Dynamic behaviors of fuel droplets impacting on the wall surfaces with different wettability and temperatures

To improve the controllability of combustion and reduce the emissions of HC and CO of the newly developed combustion modes, such as the HCCI, PCCI and RCCI, the evaporation processes and morphological developments of diesel droplets impacting on the aluminum alloy surfaces with different wettability and temperatures are experimentally investigated. The results show that the oleophilic surface is conducive to evaporation of diesel droplets, while the oleophobic surface promotes the formation of the vapor film between the fuel droplets and the test surface at a high surface temperature and reduces the Leidenfrost temperature of the fuel droplets.
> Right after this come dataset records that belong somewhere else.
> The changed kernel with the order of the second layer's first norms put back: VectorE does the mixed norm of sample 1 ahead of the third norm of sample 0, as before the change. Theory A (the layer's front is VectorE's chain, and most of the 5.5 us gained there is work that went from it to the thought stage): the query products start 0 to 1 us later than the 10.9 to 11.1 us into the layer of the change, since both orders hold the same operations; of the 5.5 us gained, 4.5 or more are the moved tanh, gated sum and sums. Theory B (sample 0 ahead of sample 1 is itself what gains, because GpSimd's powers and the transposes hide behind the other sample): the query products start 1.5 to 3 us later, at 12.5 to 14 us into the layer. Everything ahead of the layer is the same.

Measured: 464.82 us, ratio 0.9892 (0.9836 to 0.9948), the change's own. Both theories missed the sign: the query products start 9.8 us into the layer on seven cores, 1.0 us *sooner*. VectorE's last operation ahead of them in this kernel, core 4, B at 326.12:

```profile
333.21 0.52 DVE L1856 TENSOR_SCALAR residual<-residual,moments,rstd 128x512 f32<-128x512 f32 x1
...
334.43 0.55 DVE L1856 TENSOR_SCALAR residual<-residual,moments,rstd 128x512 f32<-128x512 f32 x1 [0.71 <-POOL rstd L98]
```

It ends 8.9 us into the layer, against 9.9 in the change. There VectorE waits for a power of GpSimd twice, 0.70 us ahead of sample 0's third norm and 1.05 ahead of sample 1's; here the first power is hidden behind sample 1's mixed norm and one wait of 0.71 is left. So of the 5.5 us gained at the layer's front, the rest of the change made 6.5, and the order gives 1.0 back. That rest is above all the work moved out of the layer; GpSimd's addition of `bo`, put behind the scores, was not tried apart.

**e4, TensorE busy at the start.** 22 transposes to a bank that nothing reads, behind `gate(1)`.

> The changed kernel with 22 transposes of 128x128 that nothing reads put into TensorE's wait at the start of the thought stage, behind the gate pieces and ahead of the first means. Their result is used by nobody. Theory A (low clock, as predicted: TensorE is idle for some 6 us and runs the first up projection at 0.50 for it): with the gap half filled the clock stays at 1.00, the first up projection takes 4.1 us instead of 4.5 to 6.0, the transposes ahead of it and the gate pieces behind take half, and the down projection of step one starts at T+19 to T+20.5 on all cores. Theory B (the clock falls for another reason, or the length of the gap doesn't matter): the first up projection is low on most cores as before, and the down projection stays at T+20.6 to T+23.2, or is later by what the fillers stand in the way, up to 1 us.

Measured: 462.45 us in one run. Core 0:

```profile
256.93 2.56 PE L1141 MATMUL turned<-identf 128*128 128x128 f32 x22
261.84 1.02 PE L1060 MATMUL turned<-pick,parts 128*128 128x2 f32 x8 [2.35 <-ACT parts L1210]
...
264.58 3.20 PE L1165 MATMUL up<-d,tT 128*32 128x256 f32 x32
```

Also, stronger oleophobicity of the surface is beneficial to the rebound and secondary breakup of the droplets, thereby promoting the evaporation of the droplets in the gas-phase space of the cylinder and improving the air-fuel mixing. Moreover, the stronger the surface oleophobicity, the smaller the spreading factor and the larger the rebound factor of the droplets. At a higher wall temperature, the ability for enhancing the surface oleophobicity of the convex domes, grooves and protrusions structures on the laser-etched surface is better than that of the boss/pits and needle-like structures on the chemically etched surface. Under the conditions of lower surface temperatures, the evaporation rate of the droplet after hitting the wall is closely related to the spreading area of the droplet. As the wall temperature increases, when the droplet is in transition boiling regime, the large heat transfer rate makes the diffusion width, height and diffusion area of the vapor phase region are obviously large.

Automated summary

The evaporation processes and morphological developments of diesel droplets impacting on aluminum alloy surfaces with different wettability and temperatures were experimentally investigated in order to improve the controllability of combustion and reduce HC and CO emissions. The research showed that oleophilic surfaces facilitate droplet evaporation, while oleophobic surfaces promote vapor film formation and reduce droplet Leidenfrost temperature. Stronger oleophobicity enhances droplet rebound and secondary breakup, improving evaporation in the gas-phase space and air-fuel mixing. Higher surface wall temperatures improve oleophobicity ability of convex domes, grooves, and protrusions structures on laser-etched surfaces compared to boss/pits and needle-like structures on chemically etched surfaces.